W Wielkiej Brytanii został przełamany duopol dwóch największych partii politycznych. W najnowszym sondażu na największe poparcie może liczyć Reform UK – ugrupowanie Nigela Farage’a, ojca brexitu.
Sondaż, w którym przepytano 2 465 respondentów, wykazał następujący rozkład poparcia: Reform UK – 25%, Partia Pracy – 24% oraz Partia Konserwatywna – 21%. Choć przewaga Reform UK jest minimalna i mieści się w granicach błędu statystycznego, wyniki są znamienne.
Zaledwie siedem miesięcy po zwycięstwie lewicowej Partii Pracy, które zakończyło 14-letnie rządy konserwatystów, rząd Starmera nie cieszy się zbyt dużym poparciem.
Nigel Farage, kluczowa postać brexitu i sojusznik prezydenta USA Donalda Trumpa, zyskuje popularność dzięki hasłom o obniżeniu podatków i ograniczeniu imigracji. Ciepło wypowiada się o nim Elon Musk, który jednocześnie ostro krytykował obecnego premiera Wielkiej Brytanii.
Już w ubiegłorocznych wyborach partia Farage’a zanotowała całkiem niezły wynik, bo w skali kraju zdobyła 14,3% głosów, ale system system jednomandatowych okręgów wyborczych sprawił, że do parlamentu weszło zaledwie pięciu posłów tej partii. Dla porównania, zwycięska Partia Pracy uzyskała wynik nieco ponad dwukrotnie lepszy (33,7%), co przełożyło się na aż 411 posłów w 650 osobowej Izbie Gmin.

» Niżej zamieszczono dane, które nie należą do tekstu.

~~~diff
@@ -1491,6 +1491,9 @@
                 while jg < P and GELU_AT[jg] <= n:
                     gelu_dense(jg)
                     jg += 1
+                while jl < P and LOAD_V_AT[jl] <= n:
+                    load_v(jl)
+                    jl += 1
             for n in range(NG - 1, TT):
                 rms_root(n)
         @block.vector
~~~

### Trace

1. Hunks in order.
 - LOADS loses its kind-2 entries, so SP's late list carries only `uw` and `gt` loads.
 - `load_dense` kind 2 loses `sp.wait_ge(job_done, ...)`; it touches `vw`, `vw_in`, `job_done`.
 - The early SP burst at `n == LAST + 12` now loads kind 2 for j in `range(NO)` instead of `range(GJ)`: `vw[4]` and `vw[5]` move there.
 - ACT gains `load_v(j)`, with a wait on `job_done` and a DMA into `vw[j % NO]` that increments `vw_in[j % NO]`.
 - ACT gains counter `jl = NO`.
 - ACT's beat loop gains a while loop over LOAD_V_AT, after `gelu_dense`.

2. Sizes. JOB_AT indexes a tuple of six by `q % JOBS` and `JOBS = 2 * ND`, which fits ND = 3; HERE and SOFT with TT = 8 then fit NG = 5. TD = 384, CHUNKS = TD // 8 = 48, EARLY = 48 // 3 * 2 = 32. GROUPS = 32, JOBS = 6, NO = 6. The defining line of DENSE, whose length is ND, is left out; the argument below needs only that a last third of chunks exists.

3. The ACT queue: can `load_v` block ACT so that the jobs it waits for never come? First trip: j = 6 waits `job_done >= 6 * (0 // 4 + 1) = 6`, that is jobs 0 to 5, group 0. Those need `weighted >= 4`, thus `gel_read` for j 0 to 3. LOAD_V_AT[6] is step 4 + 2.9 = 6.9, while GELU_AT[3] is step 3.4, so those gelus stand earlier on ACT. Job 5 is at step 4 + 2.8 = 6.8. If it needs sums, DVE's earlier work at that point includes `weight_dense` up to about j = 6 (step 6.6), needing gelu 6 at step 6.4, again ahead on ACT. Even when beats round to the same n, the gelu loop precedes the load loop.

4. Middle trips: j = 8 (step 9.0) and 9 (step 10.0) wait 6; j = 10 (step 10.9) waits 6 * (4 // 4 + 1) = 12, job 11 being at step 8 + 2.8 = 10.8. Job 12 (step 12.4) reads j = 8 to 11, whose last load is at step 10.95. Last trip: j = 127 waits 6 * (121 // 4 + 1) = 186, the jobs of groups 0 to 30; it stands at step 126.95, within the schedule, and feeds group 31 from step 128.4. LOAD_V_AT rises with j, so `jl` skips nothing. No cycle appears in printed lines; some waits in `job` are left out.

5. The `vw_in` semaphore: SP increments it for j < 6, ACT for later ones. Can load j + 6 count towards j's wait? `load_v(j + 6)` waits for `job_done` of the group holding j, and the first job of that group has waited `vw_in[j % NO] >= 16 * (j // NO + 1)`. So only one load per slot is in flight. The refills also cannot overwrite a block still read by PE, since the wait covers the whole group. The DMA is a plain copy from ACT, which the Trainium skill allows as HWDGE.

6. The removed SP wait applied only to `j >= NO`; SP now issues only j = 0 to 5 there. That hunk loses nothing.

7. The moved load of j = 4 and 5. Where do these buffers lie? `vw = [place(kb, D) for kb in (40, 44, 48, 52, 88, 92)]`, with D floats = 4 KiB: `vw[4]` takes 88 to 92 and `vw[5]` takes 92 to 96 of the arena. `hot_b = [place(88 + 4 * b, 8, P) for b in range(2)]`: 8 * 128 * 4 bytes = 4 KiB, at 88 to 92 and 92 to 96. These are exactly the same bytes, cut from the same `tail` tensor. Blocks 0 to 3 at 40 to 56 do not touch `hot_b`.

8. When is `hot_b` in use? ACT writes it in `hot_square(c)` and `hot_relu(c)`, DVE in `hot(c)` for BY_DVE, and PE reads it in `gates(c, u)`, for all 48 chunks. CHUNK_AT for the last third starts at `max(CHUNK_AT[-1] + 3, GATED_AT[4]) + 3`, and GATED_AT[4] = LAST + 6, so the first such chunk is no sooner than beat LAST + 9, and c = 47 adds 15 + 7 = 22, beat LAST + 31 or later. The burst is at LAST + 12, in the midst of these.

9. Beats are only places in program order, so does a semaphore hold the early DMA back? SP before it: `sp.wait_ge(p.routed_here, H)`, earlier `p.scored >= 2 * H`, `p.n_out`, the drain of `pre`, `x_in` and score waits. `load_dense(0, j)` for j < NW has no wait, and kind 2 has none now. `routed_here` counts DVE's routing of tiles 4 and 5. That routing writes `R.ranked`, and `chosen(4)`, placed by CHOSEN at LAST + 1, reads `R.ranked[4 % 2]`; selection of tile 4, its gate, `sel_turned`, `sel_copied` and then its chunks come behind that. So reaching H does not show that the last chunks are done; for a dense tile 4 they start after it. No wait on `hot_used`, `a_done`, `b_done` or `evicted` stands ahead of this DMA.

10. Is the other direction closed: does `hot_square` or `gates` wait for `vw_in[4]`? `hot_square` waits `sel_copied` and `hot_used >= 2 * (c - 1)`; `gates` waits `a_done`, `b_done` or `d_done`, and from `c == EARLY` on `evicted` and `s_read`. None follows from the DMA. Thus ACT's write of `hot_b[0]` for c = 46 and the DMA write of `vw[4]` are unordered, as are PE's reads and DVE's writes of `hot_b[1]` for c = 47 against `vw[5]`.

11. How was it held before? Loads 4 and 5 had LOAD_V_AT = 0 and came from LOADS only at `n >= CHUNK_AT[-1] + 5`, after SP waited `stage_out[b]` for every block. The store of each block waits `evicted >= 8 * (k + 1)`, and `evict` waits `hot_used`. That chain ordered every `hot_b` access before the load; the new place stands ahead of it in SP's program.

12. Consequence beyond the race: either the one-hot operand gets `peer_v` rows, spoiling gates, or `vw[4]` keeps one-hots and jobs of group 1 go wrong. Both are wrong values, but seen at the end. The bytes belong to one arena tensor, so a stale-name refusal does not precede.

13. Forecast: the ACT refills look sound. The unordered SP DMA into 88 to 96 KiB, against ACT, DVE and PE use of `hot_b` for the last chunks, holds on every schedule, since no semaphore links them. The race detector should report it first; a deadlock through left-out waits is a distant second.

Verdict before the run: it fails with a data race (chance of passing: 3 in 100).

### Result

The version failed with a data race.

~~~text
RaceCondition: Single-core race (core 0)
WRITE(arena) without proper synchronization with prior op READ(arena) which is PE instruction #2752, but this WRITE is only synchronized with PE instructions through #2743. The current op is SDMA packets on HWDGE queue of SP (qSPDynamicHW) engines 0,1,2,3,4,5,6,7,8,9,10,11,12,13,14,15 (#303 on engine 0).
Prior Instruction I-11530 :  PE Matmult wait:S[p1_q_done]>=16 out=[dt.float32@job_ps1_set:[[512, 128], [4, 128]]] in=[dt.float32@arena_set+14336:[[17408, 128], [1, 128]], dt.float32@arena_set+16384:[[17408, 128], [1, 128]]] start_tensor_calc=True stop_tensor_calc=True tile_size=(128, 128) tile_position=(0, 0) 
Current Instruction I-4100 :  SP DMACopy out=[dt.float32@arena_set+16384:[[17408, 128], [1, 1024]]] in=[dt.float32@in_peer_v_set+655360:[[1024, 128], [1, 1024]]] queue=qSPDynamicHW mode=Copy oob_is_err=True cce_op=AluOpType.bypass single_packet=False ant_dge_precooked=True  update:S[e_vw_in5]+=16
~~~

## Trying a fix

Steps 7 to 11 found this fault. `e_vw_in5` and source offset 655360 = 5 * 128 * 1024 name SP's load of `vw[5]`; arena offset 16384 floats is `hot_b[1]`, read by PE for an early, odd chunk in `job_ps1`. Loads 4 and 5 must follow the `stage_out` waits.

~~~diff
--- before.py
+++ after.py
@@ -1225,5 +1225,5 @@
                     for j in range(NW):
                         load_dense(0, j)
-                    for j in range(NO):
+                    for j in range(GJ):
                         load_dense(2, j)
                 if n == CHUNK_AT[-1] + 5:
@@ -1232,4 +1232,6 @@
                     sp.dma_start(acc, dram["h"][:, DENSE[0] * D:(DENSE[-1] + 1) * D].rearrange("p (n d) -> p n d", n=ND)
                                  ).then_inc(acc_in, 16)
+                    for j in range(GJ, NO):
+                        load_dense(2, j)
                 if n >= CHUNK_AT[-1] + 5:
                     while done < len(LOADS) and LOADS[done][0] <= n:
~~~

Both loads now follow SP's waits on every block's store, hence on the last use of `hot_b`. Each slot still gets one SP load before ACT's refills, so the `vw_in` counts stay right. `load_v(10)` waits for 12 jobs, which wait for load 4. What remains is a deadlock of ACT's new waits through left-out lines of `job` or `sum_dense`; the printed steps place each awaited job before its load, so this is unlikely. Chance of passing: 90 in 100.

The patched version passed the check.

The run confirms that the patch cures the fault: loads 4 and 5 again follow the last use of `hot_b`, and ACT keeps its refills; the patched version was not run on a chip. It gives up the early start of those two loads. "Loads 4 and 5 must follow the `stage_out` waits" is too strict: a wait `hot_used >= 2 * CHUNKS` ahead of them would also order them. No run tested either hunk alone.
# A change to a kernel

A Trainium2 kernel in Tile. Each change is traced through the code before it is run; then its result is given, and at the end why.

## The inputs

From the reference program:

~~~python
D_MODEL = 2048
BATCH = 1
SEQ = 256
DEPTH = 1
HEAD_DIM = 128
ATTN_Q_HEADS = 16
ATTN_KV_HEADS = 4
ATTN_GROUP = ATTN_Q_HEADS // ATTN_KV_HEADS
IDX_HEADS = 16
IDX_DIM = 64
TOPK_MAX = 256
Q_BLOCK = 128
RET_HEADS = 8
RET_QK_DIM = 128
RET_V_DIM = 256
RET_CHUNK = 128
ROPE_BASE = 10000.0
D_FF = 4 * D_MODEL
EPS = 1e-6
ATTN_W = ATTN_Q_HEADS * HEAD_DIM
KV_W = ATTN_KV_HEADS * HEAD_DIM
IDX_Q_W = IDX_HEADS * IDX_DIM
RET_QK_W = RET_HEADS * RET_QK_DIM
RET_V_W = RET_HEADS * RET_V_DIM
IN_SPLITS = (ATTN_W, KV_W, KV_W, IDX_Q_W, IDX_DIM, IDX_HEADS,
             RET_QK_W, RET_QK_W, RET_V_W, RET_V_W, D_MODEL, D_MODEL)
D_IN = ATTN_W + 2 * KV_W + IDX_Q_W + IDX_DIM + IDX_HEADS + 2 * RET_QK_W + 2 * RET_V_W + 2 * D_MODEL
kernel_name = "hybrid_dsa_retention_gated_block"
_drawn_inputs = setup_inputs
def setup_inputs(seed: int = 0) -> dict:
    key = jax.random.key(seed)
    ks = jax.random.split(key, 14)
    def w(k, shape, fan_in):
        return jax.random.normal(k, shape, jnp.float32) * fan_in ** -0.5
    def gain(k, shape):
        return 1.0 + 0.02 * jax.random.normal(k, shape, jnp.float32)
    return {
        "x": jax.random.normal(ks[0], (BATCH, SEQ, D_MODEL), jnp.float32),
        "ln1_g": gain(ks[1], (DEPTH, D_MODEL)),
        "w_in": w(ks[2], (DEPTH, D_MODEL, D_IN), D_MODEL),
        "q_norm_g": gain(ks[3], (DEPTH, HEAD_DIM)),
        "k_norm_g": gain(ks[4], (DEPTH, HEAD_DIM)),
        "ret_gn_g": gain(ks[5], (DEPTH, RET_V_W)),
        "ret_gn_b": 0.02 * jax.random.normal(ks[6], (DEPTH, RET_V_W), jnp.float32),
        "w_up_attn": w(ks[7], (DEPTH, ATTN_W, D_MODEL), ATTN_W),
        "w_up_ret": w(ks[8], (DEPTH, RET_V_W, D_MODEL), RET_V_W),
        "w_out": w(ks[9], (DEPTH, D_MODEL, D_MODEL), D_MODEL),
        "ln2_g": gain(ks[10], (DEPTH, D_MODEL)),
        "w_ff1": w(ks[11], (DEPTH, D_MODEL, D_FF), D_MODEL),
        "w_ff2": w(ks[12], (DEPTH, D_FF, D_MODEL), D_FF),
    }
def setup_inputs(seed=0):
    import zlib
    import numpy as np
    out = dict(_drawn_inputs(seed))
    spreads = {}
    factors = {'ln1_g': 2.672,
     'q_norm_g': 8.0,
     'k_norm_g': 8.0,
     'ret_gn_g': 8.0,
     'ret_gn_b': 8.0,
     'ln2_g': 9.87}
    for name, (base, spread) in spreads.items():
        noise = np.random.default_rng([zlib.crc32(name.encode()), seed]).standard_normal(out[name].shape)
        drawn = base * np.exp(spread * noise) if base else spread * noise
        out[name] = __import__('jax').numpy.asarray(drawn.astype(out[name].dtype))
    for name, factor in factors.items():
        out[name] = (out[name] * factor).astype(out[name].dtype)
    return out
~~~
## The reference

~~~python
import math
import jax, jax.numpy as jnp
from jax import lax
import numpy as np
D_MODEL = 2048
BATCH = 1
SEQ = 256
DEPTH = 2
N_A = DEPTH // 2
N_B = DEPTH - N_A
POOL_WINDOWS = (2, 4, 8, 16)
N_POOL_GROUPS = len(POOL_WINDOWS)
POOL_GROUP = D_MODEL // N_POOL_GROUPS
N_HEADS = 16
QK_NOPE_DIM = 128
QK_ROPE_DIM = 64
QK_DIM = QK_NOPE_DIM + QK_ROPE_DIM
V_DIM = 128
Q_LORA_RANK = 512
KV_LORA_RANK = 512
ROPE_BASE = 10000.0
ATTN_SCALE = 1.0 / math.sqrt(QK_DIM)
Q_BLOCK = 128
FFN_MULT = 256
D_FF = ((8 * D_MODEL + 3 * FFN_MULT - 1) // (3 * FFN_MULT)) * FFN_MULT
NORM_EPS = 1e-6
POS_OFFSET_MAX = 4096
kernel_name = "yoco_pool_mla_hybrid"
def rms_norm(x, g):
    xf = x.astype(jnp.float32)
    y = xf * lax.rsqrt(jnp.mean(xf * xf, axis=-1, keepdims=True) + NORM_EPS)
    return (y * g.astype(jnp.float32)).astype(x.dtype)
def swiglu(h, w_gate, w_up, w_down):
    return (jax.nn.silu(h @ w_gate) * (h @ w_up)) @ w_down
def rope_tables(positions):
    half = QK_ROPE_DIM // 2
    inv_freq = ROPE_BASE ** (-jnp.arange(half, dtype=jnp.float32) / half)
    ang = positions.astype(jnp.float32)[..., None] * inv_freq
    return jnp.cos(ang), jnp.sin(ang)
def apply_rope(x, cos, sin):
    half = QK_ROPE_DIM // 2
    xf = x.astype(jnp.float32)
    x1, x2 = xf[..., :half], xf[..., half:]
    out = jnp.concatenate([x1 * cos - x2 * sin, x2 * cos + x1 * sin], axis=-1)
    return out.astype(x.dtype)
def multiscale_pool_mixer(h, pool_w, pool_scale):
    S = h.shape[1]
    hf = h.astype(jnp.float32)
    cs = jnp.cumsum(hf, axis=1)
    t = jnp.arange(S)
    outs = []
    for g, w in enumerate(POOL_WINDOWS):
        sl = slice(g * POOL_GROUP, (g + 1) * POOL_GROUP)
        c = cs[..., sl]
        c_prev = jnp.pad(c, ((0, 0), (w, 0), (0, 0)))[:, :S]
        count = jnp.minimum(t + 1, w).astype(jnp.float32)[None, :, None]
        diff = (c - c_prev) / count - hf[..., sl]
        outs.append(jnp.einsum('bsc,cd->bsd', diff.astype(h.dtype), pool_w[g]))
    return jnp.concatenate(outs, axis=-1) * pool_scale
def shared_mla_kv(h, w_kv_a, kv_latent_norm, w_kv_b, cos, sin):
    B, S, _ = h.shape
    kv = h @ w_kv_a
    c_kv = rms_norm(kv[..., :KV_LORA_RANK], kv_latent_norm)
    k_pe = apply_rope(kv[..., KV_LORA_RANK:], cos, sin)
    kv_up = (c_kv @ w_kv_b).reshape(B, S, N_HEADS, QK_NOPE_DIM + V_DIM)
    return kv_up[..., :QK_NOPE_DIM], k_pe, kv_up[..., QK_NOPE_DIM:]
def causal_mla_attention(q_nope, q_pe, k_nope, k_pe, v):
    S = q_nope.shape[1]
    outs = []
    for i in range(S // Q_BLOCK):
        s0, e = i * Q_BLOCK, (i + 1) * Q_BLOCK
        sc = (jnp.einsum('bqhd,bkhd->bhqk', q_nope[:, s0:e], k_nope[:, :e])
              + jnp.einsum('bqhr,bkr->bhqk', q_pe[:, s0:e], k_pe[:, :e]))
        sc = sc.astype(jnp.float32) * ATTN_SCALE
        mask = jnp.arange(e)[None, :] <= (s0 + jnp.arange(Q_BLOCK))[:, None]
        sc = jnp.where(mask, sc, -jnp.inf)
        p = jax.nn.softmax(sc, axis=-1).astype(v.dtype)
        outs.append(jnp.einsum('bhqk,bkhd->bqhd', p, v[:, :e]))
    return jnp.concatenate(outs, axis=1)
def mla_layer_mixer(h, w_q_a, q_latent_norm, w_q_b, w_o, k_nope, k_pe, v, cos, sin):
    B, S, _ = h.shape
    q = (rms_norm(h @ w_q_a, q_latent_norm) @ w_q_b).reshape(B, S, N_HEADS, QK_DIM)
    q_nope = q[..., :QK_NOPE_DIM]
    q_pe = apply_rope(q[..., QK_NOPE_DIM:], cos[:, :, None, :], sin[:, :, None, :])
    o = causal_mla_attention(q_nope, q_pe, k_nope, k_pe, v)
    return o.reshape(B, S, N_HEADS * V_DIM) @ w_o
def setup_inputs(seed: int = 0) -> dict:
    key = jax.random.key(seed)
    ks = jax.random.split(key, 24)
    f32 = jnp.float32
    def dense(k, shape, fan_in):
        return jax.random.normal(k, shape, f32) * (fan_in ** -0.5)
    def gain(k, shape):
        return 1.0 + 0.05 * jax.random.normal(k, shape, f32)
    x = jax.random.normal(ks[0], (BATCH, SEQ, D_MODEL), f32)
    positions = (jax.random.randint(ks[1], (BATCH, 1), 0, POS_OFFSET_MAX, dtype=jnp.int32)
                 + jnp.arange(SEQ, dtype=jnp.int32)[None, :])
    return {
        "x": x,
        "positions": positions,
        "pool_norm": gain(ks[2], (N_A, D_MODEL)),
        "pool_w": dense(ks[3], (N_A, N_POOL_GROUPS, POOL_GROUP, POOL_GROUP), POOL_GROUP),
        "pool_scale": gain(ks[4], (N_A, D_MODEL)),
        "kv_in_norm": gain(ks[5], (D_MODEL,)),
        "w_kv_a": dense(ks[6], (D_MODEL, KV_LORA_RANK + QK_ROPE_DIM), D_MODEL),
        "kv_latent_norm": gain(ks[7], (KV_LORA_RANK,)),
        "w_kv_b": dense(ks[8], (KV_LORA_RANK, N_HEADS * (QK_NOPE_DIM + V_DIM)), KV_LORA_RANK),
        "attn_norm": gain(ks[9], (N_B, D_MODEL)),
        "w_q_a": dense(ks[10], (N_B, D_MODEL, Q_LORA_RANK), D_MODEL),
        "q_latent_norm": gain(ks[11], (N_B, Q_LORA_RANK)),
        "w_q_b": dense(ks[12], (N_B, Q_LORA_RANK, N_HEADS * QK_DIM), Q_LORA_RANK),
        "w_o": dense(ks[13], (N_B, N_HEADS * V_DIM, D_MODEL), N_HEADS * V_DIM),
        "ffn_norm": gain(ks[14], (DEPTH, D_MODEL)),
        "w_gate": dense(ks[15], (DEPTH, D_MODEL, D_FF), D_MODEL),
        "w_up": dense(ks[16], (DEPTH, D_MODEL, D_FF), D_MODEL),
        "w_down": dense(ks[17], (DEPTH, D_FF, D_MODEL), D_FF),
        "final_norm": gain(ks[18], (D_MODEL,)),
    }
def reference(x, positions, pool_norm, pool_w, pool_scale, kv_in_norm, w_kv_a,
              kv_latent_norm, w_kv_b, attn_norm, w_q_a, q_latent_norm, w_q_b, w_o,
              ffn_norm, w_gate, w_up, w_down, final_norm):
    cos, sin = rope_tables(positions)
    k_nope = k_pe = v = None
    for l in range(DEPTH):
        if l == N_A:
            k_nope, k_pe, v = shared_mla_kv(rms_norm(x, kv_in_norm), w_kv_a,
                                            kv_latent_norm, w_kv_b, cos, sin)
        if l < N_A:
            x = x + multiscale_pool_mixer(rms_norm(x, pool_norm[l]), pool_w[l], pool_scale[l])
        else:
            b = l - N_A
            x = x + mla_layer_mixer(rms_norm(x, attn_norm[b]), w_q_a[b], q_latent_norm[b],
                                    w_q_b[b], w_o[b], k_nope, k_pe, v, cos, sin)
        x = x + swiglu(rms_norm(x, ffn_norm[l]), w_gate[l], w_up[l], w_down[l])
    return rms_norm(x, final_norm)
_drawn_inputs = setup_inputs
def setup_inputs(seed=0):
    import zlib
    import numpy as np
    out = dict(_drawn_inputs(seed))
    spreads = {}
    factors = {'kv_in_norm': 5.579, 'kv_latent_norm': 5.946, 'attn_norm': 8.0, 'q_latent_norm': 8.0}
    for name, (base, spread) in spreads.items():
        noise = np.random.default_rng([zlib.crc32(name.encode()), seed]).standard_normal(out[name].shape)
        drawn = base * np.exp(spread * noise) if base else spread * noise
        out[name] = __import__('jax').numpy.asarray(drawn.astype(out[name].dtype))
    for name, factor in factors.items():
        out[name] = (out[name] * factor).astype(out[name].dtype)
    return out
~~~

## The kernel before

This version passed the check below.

Farage triumfalnie skomentował wyniki na platformie X, pisząc: „Wielka Brytania chce Reform”. Jego partia odbiera głosy zarówno lewicowej Partii Pracy, jak i w teorii prawicowej Partii Konserwatywnej. Ta druga nie otrząsnęła się po ostatnim laniu wyborczym i jej notowania wciąż pikują.
Czy jesteśmy świadkami początku prawdziwej rewolucji politycznej w Wielkiej Brytanii? Najbliższe miesiące pokażą, czy Reform UK zdoła utrzymać się na fali i ostatecznie rozbić zabetonowaną scenę polityczną.